DeepCRISTL: deep transfer learning to predict CRISPR/Cas9 on-target editing efficiency in specific cellular contexts

Motivation: CRISPR/Cas9 technology has been revolutionizing the field of gene editing. Guide RNAs (gRNAs) enable Cas9 proteins to target specific genomic loci for editing. However, editing efficiency varies between gRNAs and so computational methods were developed to predict editing efficiency for any gRNA of interest. High-throughput datasets of Cas9 editing efficiencies were produced to train machine-learning models to predict editing efficiency. However, these high-throughput datasets have a low correlation with functional and endogenous datasets, which are too small to train accurate machine-learning models on. Results: We developed DeepCRISTL, a deep-learning model to predict the editing efficiency in a specific cellular context. DeepCRISTL takes advantage of high-throughput datasets to learn general patterns of gRNA editing efficiency and then fine-tunes the model on functional or endogenous data to fit a specific cellular context. We tested two state-of-the-art models trained on high-throughput datasets for editing efficiency prediction, our newly improved DeepHF and CRISPRon, combined with various transfer-learning approaches. The combination of CRISPRon and fine-tuning all model weights was the overall best performer.
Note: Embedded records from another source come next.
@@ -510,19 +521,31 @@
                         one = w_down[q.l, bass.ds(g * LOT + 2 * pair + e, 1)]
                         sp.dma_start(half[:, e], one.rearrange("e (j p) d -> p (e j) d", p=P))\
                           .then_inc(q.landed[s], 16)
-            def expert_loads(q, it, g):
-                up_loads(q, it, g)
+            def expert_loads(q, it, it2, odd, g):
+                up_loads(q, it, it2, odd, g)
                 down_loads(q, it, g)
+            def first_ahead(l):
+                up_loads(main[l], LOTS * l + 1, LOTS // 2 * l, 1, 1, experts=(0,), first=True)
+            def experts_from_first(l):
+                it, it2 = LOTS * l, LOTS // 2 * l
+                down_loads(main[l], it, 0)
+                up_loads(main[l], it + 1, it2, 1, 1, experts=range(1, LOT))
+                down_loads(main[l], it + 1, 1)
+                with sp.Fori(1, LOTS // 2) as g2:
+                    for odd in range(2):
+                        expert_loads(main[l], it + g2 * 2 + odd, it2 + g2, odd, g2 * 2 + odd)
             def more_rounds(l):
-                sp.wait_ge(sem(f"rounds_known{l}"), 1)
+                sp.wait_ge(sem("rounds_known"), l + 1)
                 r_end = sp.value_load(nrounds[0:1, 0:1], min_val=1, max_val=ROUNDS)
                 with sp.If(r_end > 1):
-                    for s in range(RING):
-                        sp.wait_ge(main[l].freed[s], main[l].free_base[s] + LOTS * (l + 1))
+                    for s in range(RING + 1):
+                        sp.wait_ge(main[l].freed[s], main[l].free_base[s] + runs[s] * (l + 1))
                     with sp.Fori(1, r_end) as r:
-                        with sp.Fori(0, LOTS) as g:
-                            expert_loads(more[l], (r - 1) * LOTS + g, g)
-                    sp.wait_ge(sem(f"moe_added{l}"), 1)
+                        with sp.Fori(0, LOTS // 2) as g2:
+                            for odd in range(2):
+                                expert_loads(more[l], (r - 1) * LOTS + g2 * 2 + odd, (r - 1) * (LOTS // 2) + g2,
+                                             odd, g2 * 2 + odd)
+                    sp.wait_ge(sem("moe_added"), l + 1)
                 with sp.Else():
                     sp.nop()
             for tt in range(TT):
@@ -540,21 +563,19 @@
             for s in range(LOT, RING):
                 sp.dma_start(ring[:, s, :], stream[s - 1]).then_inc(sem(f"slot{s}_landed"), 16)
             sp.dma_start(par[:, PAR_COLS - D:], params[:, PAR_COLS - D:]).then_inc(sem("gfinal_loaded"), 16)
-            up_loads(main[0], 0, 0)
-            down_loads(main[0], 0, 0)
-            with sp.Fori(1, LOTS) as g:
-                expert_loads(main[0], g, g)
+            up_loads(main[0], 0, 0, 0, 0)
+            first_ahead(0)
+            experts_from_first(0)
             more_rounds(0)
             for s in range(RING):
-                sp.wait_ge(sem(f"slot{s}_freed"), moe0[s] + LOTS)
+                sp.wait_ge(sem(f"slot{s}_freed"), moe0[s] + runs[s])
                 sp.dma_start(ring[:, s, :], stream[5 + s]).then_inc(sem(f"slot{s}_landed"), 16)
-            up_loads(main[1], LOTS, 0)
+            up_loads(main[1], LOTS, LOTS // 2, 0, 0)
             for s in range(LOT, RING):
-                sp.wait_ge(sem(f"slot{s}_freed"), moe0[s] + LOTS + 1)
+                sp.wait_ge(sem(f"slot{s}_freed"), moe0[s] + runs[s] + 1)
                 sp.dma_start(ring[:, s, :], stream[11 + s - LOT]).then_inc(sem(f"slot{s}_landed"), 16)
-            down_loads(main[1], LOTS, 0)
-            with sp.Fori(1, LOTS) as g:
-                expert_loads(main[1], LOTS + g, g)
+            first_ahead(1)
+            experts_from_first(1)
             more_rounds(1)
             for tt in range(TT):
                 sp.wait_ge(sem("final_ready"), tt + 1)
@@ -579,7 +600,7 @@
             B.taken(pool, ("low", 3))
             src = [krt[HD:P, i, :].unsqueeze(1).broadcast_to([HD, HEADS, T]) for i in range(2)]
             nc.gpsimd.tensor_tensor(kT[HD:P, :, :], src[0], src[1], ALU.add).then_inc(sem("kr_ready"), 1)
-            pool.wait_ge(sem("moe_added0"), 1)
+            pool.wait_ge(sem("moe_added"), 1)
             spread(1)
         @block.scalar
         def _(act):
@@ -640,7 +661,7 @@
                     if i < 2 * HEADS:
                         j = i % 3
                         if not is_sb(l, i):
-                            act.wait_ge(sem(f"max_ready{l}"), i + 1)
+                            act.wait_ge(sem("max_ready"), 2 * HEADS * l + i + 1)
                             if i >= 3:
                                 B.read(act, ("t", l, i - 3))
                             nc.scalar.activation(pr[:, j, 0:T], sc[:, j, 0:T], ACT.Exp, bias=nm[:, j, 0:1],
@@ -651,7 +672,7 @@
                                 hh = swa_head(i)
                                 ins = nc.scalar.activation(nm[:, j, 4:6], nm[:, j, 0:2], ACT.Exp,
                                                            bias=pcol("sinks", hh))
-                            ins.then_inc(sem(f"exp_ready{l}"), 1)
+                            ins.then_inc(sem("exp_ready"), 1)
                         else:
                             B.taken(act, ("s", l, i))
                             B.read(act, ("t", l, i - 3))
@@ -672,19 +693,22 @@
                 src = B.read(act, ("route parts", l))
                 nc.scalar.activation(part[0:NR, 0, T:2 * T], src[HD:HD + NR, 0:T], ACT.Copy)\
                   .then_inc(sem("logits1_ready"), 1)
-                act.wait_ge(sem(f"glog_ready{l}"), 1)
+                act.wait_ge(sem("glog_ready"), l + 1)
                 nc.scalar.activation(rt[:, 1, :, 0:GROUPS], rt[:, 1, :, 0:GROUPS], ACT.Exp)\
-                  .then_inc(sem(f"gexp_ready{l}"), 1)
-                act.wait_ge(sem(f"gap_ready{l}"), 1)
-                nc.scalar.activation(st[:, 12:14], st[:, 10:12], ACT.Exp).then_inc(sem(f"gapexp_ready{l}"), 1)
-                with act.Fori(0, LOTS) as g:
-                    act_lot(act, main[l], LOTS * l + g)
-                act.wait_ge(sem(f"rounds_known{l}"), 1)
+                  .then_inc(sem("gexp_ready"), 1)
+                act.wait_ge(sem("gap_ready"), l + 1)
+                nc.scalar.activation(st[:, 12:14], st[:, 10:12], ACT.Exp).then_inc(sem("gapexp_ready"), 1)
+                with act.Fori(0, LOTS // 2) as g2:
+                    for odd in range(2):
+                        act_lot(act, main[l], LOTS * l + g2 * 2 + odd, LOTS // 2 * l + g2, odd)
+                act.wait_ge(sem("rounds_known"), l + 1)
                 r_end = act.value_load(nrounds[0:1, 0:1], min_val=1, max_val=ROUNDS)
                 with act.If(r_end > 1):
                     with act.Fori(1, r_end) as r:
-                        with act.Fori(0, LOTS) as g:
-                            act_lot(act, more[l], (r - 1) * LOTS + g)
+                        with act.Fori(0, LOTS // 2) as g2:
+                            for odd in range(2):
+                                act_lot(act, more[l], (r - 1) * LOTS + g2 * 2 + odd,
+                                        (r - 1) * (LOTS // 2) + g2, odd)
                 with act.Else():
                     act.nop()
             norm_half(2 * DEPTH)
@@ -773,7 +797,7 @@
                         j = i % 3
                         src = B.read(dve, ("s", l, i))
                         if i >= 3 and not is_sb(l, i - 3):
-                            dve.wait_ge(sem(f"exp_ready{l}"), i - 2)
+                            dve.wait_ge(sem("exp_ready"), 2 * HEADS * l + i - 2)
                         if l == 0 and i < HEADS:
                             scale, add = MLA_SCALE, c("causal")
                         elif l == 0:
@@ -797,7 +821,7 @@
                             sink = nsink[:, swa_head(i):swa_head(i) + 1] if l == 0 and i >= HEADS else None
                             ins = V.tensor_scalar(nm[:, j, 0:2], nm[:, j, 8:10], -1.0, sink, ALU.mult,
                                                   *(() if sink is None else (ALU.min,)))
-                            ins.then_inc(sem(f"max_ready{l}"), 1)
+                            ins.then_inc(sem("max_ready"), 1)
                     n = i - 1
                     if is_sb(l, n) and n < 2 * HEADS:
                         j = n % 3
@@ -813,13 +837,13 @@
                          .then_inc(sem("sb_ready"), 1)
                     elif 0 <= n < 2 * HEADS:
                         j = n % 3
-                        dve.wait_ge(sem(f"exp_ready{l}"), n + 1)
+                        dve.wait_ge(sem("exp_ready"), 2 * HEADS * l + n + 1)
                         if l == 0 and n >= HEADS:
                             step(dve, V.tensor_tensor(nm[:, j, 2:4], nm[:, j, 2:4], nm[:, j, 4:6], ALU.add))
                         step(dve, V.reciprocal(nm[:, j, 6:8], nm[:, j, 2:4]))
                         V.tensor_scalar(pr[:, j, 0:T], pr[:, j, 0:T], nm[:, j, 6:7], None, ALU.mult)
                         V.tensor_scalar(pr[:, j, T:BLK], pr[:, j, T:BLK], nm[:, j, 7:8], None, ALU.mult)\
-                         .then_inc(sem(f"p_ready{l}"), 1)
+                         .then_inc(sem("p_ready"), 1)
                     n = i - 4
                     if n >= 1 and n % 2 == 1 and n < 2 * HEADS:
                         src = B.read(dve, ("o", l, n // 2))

DeepCRISTL outperformed state-of-the-art methods in predicting editing efficiency in a specific cellular context on functional and endogenous datasets. Using saliency maps, we identified and compared the important features learned by DeepCRISTL across cellular contexts. We believe DeepCRISTL will improve prediction performance in many other CRISPR/Cas9 editing contexts by leveraging transfer learning to utilize both high-throughput datasets and smaller and more biologically relevant datasets.